About this exercise: Write out exactly the lines below that run from the one containing "Parts of the" through the one containing "- 4 to 7 us", both included, with no other lines.
*** Task data Section Begins ***
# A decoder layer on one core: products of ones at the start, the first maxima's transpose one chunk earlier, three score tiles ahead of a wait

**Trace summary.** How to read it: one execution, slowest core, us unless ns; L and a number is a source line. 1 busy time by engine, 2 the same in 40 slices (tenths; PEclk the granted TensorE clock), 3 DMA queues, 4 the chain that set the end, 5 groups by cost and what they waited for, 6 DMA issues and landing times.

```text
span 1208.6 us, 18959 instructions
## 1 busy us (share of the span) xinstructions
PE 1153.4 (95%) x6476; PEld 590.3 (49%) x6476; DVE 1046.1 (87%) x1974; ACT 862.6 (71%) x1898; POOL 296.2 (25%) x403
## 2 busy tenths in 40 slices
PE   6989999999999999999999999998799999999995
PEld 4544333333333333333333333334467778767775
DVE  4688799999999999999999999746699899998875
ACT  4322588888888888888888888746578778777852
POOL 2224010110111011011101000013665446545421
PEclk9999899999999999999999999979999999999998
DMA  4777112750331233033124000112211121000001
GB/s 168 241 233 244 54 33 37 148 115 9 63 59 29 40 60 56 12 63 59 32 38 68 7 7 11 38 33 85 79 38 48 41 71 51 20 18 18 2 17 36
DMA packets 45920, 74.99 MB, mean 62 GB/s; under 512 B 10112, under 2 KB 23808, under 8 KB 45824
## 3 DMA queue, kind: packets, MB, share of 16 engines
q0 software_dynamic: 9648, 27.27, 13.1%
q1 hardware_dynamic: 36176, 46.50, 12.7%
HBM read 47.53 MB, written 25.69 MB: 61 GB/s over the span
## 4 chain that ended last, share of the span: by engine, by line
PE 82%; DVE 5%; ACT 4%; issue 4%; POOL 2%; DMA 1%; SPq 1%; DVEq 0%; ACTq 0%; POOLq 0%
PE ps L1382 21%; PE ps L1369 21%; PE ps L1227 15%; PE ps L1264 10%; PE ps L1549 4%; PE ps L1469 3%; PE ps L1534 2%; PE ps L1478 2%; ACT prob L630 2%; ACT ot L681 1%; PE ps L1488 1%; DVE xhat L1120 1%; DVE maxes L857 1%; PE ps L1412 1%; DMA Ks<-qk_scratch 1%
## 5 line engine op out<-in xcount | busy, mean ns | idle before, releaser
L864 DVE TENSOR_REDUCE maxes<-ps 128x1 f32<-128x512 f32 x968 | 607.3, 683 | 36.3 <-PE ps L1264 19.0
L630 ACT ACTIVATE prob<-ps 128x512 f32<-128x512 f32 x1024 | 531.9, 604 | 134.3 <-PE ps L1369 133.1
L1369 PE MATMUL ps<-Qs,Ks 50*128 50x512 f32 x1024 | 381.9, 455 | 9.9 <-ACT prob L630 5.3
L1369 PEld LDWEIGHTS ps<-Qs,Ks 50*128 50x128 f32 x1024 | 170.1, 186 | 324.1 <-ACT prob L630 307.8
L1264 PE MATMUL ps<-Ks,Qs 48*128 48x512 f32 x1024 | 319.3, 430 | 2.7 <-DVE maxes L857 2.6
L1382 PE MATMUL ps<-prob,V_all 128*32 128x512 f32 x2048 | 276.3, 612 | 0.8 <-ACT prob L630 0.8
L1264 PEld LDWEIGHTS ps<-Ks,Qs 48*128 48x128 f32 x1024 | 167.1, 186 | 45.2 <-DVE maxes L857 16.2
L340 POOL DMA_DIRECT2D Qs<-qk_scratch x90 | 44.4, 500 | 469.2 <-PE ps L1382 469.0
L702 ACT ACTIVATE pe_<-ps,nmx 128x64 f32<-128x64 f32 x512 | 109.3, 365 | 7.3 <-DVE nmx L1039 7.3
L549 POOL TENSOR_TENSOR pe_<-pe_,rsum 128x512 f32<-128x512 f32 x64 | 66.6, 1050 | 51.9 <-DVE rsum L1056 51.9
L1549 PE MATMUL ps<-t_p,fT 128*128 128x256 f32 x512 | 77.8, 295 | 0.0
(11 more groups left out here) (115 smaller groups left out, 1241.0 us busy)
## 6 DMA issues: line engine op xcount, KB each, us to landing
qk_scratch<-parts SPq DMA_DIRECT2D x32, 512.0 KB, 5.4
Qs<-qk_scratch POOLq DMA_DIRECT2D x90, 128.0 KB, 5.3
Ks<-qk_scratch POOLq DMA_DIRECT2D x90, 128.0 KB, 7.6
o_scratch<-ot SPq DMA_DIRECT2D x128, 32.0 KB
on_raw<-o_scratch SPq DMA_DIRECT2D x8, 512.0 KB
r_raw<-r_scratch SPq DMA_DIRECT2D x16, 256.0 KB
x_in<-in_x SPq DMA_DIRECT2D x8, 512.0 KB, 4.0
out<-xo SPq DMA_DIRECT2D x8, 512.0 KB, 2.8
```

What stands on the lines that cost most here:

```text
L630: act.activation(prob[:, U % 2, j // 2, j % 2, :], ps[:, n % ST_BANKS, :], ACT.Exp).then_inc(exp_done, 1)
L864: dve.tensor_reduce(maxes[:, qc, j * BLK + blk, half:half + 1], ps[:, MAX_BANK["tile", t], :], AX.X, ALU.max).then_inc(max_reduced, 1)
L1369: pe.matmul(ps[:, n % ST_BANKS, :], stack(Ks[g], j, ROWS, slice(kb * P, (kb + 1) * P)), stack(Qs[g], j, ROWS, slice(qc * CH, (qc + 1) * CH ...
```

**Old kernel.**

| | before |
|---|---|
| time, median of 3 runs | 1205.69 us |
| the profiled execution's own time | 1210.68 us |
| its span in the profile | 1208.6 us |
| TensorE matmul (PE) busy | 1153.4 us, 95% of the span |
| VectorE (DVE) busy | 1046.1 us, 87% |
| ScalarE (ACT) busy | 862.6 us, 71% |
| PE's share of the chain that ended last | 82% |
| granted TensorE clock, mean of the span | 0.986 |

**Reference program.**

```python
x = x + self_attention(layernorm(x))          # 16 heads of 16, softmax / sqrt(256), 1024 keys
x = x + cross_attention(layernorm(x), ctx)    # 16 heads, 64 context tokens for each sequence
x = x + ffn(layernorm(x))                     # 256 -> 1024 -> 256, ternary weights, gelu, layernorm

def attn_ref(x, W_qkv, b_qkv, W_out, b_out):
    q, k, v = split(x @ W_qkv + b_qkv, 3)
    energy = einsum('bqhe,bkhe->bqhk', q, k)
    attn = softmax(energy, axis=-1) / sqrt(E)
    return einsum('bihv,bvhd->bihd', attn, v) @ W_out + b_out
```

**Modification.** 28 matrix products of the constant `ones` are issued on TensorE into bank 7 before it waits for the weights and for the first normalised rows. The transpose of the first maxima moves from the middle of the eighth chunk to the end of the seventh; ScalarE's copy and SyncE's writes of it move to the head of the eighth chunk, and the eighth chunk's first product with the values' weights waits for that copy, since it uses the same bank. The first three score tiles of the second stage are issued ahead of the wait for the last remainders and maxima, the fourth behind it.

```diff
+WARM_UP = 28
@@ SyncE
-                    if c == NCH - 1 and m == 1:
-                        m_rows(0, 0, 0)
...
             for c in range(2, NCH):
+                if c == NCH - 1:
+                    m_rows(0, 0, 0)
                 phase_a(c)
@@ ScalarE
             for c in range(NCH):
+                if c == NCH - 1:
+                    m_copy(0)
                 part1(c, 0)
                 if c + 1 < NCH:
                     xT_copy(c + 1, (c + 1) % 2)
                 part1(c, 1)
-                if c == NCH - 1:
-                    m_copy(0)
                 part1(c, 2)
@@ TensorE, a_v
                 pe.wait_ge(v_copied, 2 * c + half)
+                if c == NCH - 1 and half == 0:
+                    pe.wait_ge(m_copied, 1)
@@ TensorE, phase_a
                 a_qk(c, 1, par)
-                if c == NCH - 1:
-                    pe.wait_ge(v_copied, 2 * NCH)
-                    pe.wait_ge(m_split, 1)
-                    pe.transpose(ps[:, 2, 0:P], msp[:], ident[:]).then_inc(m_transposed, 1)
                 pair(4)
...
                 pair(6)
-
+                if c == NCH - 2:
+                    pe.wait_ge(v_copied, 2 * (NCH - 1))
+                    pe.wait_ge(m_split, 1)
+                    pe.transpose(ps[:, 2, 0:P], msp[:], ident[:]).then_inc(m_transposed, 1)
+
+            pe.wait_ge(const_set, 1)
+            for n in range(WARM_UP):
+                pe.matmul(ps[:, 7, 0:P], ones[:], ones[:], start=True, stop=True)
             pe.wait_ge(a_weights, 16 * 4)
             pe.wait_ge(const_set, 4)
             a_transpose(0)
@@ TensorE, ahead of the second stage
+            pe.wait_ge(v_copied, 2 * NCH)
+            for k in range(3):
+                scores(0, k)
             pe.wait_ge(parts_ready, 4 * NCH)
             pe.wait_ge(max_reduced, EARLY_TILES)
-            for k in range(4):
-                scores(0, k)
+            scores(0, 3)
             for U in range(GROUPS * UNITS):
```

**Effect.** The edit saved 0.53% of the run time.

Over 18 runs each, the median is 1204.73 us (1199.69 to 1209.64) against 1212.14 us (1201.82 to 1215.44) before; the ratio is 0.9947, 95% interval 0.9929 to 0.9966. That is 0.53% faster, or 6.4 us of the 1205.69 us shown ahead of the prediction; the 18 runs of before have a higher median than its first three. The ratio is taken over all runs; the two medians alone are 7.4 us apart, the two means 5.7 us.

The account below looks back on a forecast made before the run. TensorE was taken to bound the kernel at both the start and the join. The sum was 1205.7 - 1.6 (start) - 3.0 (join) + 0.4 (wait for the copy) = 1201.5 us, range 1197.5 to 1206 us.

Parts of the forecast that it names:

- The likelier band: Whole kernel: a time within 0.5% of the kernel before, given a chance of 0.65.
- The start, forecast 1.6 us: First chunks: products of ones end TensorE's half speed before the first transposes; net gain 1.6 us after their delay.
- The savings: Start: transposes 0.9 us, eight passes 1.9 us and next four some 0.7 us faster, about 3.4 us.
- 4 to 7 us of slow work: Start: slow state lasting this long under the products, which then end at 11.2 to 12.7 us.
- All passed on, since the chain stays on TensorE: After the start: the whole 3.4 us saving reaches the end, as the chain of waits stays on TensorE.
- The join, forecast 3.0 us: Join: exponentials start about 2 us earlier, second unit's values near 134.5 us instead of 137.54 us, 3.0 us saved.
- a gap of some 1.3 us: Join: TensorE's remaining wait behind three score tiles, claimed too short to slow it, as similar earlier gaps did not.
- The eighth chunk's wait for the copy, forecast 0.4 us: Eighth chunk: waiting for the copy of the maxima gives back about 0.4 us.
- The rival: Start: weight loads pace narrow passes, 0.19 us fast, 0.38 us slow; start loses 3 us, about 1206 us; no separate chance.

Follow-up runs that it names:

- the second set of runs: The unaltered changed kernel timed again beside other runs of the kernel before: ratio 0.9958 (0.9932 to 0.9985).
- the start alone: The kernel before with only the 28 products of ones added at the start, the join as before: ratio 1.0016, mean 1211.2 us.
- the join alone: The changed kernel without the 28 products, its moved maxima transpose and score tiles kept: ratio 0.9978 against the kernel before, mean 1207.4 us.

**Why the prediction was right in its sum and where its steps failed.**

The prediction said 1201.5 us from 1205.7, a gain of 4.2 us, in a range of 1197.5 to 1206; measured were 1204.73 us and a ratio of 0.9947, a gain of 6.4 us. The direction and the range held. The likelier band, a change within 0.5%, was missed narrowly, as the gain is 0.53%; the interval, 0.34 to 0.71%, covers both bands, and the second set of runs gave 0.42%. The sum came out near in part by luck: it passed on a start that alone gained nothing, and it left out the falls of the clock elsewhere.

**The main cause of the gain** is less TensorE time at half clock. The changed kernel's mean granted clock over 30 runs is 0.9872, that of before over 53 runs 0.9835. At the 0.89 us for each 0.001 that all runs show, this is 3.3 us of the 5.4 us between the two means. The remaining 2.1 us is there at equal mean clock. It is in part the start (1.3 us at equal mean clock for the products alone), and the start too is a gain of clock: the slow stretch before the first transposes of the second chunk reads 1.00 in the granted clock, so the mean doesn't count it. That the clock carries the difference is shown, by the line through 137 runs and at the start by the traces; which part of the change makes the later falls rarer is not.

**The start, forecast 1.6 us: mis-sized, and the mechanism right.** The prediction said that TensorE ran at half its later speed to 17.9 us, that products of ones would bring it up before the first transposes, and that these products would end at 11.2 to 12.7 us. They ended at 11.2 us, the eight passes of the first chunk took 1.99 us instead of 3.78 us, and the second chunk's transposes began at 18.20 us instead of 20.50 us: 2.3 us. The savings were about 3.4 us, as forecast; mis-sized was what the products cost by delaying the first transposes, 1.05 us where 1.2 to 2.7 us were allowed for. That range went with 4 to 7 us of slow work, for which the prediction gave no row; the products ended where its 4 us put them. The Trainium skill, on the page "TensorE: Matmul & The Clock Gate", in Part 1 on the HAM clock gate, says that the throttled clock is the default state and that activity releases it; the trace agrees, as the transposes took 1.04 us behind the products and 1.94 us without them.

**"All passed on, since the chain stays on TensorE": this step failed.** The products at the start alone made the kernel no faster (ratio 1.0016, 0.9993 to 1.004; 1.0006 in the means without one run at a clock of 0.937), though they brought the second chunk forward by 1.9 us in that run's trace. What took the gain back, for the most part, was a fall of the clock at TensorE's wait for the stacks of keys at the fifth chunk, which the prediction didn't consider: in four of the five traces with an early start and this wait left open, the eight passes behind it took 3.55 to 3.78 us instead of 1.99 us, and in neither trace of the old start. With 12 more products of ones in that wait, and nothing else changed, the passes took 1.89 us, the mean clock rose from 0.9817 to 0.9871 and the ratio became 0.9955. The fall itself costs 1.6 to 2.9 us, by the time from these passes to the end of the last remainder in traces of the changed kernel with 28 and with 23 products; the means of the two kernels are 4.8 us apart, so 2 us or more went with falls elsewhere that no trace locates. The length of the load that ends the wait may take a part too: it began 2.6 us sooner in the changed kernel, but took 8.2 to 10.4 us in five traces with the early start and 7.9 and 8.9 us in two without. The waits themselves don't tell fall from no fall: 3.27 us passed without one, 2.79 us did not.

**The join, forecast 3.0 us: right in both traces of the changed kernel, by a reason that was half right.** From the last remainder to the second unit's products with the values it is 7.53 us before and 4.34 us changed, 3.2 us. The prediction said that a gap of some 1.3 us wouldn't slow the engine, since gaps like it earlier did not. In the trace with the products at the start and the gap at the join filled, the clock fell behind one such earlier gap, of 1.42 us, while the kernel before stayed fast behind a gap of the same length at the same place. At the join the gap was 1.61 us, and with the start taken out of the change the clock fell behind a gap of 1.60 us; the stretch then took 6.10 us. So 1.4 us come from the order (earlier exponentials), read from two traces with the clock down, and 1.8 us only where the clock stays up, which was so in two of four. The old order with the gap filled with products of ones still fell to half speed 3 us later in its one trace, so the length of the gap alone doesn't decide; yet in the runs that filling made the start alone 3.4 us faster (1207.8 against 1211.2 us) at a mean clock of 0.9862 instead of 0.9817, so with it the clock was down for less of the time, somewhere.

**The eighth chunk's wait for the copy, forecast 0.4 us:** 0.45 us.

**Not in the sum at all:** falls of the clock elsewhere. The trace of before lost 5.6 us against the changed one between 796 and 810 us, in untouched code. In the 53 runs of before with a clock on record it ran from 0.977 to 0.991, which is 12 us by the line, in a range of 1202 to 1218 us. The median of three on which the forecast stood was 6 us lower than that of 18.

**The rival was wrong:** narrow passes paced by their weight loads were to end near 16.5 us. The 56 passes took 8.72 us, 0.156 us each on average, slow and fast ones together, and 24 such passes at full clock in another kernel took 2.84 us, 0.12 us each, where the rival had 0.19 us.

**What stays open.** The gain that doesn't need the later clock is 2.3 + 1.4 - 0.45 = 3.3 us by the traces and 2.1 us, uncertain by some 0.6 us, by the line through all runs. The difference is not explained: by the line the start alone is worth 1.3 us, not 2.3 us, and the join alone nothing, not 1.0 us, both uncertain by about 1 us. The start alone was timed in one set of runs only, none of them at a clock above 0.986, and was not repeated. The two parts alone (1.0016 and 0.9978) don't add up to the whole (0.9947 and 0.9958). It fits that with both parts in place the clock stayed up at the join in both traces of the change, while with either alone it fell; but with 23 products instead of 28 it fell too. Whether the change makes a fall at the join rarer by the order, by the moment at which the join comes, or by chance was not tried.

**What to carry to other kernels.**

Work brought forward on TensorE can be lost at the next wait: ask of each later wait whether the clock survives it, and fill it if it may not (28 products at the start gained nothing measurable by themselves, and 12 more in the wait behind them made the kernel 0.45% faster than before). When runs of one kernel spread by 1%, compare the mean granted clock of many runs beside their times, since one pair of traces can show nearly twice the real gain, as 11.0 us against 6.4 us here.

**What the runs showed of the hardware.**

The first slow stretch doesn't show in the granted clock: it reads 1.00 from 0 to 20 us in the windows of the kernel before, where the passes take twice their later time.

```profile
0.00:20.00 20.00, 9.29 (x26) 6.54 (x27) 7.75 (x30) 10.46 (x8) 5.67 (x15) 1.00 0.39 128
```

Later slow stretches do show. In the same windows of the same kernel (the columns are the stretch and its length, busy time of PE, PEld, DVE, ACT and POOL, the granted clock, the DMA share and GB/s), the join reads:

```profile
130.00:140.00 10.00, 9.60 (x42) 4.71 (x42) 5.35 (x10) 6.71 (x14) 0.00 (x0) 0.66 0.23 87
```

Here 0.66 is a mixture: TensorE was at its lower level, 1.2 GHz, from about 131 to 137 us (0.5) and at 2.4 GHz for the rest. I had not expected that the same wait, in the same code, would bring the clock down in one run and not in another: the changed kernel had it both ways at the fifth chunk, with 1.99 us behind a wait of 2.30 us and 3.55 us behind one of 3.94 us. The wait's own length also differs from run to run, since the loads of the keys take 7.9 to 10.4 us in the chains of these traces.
*** Task data Section Ends ***
Task response:
Parts of the forecast that it names:

- The likelier band: Whole kernel: a time within 0.5% of the kernel before, given a chance of 0.65.
- The start, forecast 1.6 us: First chunks: products of ones end TensorE's half speed before the first transposes; net gain 1.6 us after their delay.
- The savings: Start: transposes 0.9 us, eight passes 1.9 us and next four some 0.7 us faster, about 3.4 us.
- 4 to 7 us of slow work: Start: slow state lasting this long under the products, which then end at 11.2 to 12.7 us.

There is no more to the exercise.